§ **Your goal**
Search the lines of the records for the word "LDWEIGHTS", and copy every line that has it.

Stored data
● ● ●
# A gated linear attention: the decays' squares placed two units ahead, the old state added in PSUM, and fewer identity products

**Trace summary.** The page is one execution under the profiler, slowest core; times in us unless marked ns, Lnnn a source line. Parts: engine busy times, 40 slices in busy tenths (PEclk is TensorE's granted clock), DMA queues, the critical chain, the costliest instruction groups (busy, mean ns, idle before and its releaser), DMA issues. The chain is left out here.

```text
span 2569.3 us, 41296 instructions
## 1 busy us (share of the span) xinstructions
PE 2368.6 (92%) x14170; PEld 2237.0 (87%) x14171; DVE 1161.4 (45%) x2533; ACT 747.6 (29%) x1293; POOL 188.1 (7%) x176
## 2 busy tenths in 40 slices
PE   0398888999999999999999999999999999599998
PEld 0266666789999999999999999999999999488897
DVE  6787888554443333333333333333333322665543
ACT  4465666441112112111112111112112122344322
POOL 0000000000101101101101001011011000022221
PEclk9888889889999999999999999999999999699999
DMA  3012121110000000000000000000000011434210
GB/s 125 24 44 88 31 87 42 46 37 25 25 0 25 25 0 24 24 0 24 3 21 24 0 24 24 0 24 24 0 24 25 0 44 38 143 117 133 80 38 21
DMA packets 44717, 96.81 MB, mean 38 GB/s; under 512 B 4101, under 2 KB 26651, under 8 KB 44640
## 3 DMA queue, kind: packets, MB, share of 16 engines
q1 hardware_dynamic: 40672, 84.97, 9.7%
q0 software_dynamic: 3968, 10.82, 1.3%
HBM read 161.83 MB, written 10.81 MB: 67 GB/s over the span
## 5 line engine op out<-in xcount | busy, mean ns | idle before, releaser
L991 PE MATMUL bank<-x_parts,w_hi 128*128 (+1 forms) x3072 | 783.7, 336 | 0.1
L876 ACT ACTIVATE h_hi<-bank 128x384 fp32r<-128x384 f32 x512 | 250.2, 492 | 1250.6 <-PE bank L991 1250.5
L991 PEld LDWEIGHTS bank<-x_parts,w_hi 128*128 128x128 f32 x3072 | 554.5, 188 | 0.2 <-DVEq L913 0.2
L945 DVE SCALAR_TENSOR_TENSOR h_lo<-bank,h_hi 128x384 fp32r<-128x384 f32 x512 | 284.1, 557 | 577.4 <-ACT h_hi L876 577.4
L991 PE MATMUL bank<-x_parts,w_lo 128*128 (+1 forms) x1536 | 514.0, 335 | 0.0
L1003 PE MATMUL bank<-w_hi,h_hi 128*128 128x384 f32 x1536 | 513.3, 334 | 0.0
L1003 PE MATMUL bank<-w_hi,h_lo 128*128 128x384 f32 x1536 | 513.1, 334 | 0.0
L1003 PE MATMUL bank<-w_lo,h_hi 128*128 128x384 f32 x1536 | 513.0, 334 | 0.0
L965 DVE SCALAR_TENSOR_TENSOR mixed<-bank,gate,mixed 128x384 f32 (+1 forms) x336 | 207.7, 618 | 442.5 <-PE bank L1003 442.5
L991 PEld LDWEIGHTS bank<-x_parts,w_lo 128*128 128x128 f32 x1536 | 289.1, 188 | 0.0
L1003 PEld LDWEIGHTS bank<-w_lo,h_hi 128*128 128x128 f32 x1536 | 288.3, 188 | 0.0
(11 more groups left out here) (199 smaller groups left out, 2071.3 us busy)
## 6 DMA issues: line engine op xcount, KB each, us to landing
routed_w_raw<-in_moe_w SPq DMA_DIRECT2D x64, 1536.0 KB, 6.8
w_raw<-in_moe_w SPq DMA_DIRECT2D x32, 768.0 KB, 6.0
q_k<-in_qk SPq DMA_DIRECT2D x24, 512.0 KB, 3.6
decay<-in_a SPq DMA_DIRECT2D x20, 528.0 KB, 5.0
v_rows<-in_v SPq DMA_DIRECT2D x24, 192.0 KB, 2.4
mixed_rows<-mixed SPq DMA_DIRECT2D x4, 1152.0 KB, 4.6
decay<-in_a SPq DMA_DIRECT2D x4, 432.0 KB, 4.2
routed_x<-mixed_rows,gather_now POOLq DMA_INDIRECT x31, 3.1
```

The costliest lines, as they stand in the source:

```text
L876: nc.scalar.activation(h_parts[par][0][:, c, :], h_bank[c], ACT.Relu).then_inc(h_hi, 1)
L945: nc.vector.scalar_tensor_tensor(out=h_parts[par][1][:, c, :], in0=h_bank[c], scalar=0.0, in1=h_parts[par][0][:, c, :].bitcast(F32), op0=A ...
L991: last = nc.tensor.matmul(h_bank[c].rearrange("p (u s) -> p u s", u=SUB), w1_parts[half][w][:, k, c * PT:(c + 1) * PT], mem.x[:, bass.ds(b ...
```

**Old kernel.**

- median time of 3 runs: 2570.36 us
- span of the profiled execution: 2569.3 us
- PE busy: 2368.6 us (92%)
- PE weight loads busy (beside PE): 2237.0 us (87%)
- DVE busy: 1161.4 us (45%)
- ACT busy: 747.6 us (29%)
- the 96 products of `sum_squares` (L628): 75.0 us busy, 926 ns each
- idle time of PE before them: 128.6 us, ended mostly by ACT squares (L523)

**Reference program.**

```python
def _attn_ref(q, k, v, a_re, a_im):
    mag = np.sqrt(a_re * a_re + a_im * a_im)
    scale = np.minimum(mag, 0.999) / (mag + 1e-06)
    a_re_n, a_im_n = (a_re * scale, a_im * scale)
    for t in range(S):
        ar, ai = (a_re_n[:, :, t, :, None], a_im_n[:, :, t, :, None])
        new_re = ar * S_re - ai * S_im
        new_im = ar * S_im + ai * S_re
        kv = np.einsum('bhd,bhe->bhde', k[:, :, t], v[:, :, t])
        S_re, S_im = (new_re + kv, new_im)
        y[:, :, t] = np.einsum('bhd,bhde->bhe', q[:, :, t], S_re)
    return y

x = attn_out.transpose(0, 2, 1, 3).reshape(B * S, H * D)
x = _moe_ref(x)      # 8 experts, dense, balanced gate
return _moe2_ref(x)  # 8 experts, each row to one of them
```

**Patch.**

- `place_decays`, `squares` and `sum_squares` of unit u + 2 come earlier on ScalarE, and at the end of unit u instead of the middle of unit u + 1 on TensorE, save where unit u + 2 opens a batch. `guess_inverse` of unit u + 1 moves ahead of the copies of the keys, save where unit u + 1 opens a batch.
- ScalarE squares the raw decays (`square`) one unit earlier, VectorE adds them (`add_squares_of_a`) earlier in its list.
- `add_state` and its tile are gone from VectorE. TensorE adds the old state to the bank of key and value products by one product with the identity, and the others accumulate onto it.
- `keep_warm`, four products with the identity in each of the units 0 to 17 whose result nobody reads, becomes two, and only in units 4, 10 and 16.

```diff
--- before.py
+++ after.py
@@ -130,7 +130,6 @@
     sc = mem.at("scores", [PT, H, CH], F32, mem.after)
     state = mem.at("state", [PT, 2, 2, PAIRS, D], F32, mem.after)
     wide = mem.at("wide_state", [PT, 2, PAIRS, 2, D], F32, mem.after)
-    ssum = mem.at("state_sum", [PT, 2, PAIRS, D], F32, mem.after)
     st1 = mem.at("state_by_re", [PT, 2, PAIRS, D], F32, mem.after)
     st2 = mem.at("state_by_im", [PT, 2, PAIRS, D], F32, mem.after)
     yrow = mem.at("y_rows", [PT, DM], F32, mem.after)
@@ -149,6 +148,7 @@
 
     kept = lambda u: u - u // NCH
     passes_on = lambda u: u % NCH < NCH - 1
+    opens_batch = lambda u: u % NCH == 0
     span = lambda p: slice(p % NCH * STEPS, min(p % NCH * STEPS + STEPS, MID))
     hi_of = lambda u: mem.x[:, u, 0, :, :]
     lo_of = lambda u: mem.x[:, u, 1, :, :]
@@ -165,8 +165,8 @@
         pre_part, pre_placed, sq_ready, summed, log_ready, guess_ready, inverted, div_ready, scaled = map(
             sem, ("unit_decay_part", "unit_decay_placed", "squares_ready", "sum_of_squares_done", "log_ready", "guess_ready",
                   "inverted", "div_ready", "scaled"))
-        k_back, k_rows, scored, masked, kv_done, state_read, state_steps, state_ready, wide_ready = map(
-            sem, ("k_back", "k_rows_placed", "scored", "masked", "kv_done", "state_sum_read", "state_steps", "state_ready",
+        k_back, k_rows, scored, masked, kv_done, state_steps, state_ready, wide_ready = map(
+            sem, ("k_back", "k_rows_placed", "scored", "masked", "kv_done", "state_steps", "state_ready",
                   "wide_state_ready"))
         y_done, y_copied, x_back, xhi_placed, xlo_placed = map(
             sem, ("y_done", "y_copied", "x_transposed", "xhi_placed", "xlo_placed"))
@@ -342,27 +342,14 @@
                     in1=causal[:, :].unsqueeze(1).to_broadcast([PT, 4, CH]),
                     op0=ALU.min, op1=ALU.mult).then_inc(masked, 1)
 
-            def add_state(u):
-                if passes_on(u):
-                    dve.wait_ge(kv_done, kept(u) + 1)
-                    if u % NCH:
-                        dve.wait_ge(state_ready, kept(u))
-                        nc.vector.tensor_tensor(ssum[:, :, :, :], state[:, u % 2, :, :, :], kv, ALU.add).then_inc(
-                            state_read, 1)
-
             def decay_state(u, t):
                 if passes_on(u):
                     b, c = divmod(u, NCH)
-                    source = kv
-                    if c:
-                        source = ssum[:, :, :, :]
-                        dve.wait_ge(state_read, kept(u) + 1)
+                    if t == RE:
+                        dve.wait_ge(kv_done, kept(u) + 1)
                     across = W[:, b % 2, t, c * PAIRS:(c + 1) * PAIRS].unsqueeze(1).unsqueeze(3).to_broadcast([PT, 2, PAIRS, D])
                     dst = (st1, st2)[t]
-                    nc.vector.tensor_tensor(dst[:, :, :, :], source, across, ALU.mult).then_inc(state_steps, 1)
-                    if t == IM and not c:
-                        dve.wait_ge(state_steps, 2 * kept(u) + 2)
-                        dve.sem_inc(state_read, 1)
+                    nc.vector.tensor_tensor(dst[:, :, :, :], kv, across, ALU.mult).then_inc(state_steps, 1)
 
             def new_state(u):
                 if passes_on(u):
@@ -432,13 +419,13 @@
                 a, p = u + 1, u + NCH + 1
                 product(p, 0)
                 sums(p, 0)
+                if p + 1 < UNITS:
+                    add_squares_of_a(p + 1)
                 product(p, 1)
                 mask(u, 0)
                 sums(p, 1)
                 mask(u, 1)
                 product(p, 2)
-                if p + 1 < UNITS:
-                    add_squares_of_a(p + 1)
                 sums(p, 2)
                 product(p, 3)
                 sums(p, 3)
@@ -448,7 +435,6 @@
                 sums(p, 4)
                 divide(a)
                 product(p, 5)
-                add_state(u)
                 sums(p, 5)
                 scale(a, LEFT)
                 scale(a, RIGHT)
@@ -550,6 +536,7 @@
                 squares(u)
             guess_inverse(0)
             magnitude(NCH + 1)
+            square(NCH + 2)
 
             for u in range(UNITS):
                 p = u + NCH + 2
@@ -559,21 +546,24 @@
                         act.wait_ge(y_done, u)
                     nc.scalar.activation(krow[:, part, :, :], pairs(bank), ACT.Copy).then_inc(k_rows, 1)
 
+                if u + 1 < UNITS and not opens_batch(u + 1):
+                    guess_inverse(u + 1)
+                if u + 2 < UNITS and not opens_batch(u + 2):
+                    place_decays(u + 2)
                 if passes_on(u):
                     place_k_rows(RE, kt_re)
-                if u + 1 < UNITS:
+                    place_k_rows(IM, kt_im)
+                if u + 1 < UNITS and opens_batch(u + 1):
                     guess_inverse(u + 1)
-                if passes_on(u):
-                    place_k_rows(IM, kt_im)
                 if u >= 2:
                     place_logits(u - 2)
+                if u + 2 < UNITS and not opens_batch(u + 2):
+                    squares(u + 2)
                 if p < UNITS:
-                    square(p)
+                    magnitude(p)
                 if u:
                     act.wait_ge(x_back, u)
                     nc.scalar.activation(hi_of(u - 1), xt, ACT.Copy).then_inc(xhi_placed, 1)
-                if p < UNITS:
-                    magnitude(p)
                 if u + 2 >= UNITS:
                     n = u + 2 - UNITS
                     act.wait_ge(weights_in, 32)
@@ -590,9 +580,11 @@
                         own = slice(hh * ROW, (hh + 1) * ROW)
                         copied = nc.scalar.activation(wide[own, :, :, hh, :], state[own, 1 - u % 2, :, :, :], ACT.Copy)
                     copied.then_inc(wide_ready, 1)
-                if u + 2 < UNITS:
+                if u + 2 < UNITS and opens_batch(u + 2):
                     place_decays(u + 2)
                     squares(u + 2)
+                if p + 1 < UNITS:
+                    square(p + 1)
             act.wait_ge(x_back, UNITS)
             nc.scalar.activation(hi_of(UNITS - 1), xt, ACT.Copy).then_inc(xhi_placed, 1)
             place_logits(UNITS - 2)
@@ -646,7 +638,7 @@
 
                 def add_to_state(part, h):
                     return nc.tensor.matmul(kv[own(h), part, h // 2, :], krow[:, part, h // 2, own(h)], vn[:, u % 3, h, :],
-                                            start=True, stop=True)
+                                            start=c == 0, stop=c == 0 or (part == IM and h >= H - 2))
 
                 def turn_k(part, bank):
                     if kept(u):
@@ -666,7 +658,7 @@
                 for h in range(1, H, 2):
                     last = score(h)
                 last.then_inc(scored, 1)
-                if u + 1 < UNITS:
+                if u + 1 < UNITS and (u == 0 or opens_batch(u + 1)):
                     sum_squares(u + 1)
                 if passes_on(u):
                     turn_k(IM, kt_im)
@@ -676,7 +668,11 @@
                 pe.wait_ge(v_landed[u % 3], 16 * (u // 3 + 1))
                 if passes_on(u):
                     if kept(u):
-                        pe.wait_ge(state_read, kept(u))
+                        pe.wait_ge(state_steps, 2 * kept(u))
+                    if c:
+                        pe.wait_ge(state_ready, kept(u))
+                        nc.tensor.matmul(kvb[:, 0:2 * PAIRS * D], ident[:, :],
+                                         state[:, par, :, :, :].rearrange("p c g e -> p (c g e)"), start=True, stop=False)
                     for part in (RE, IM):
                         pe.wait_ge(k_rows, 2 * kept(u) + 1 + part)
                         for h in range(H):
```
● ● ●
§ **Solution to this exercise**
L991 PEld LDWEIGHTS bank<-x_parts,w_hi 128*128 128x128 f32 x3072 | 554.5, 188 | 0.2 <-DVEq L913 0.2
L991 PEld LDWEIGHTS bank<-x_parts,w_lo 128*128 128x128 f32 x1536 | 289.1, 188 | 0.0
L1003 PEld LDWEIGHTS bank<-w_lo,h_hi 128*128 128x128 f32 x1536 | 288.3, 188 | 0.0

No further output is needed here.